Menurut Frans, misalnya pihak swasta akan membayar denda atau mungkin nanti akan ada perubahan tata ruang atau misalnya izinnya akan diubah dan lain-lain. Tapi ujung-ujungnya adalah gimana caranya supaya kawasan wisata itu tetap ada dan itu jadi masalah.

"Ini akan jadi politik tata ruang menurut saya nantinya. Akan jadi politik tata ruang yang gimana caranya politik tata ruang itu diotak atik, gimana caranya kalau misalnya pemerintahnya dia taat, birokrasi, tertib, administrasi, dan menaati tata ruang yang ada, misalnya tata ruang Provinsi Jawa Barat kan, dia sudah diubah menjadi tahun 2022 sampai 2042," jelasnya.

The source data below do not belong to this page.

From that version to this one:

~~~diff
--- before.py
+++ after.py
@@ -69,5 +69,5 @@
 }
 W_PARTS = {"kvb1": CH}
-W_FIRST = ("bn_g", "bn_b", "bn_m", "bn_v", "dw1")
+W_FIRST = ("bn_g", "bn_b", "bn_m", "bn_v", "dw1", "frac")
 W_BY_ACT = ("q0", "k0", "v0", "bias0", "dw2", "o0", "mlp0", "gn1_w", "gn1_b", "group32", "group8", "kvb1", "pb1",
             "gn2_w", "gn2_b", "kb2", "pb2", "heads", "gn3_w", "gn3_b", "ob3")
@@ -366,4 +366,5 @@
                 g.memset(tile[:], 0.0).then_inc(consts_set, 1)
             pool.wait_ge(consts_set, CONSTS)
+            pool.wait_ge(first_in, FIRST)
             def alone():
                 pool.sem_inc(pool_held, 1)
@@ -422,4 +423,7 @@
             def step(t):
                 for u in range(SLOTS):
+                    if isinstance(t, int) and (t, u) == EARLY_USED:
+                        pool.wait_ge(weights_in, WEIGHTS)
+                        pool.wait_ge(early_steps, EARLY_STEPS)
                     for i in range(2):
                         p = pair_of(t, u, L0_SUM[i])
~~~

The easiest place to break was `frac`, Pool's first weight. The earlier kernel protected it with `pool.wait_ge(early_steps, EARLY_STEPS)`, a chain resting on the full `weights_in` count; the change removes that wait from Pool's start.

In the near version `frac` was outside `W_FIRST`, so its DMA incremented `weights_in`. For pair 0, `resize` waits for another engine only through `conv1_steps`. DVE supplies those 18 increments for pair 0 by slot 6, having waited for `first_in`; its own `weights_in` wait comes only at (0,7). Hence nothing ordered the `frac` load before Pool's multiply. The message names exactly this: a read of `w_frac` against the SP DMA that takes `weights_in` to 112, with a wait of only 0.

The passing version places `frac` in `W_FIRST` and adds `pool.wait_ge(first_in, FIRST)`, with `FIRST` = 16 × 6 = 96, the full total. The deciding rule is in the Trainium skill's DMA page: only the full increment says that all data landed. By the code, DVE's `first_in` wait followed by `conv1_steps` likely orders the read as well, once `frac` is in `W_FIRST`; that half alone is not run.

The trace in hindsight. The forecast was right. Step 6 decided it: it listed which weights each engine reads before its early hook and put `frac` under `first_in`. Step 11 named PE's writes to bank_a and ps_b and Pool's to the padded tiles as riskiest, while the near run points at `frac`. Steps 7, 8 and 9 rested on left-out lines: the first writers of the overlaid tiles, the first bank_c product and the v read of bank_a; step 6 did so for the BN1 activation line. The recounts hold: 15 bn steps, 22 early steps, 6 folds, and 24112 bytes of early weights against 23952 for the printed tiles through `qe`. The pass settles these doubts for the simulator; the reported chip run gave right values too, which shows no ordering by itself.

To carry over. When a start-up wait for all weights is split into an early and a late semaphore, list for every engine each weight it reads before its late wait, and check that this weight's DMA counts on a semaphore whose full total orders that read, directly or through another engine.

"Sebagai pelaksana pemerintahan dan pelaksana tata ruang, harusnya pemerintahan provinsi, dia harus bekerja sesuai dengan amanat tata ruang. Nah, kalau sudah dia bermain di politik tata ruang, dia akan seperti melakukan proses-proses negosiasi politik yang ujungnya akan berimbas kepada tata kelola tata ruang yang disesuaikan berdasarkan order. Nah, takutnya ke arah situ gitu lho dan bukan takutnya, tapi itu udah biasa terjadi saya pikir," tambahnya.

Disinggung Pemprov Jabar harus seperti apa, Frans sebut Pemprov harus bersikap adil.

"Ya harusnya bersikap adil saja, kalau mau dibongkar, bongkar aja semuanya gitu lho, dikembalikan lagi sesuai dengan fungsi tata ruangnya kayak di Bogor, dia kan gak boleh ada bangunan ya, dia dibalikin lagi menjadi kawasan hutan atau kawasan lindung, termasuk misalnya yang di Tangkuban Parahu, gitu lho," ujarnya.

Lalu yang melanggar menurut Frans, harus diberikan sanksi yang dapat memberikan efek jera.

"Dan si yang menggunakan itu dia harus dikenakan sanksi dan denda, sehingga sanksi dan dendanya baik secara administratif maupun secara nominal, termasuk sanksi dan denda dia tidak diberikan lagi perizinan di tempat manapun," pungkasnya.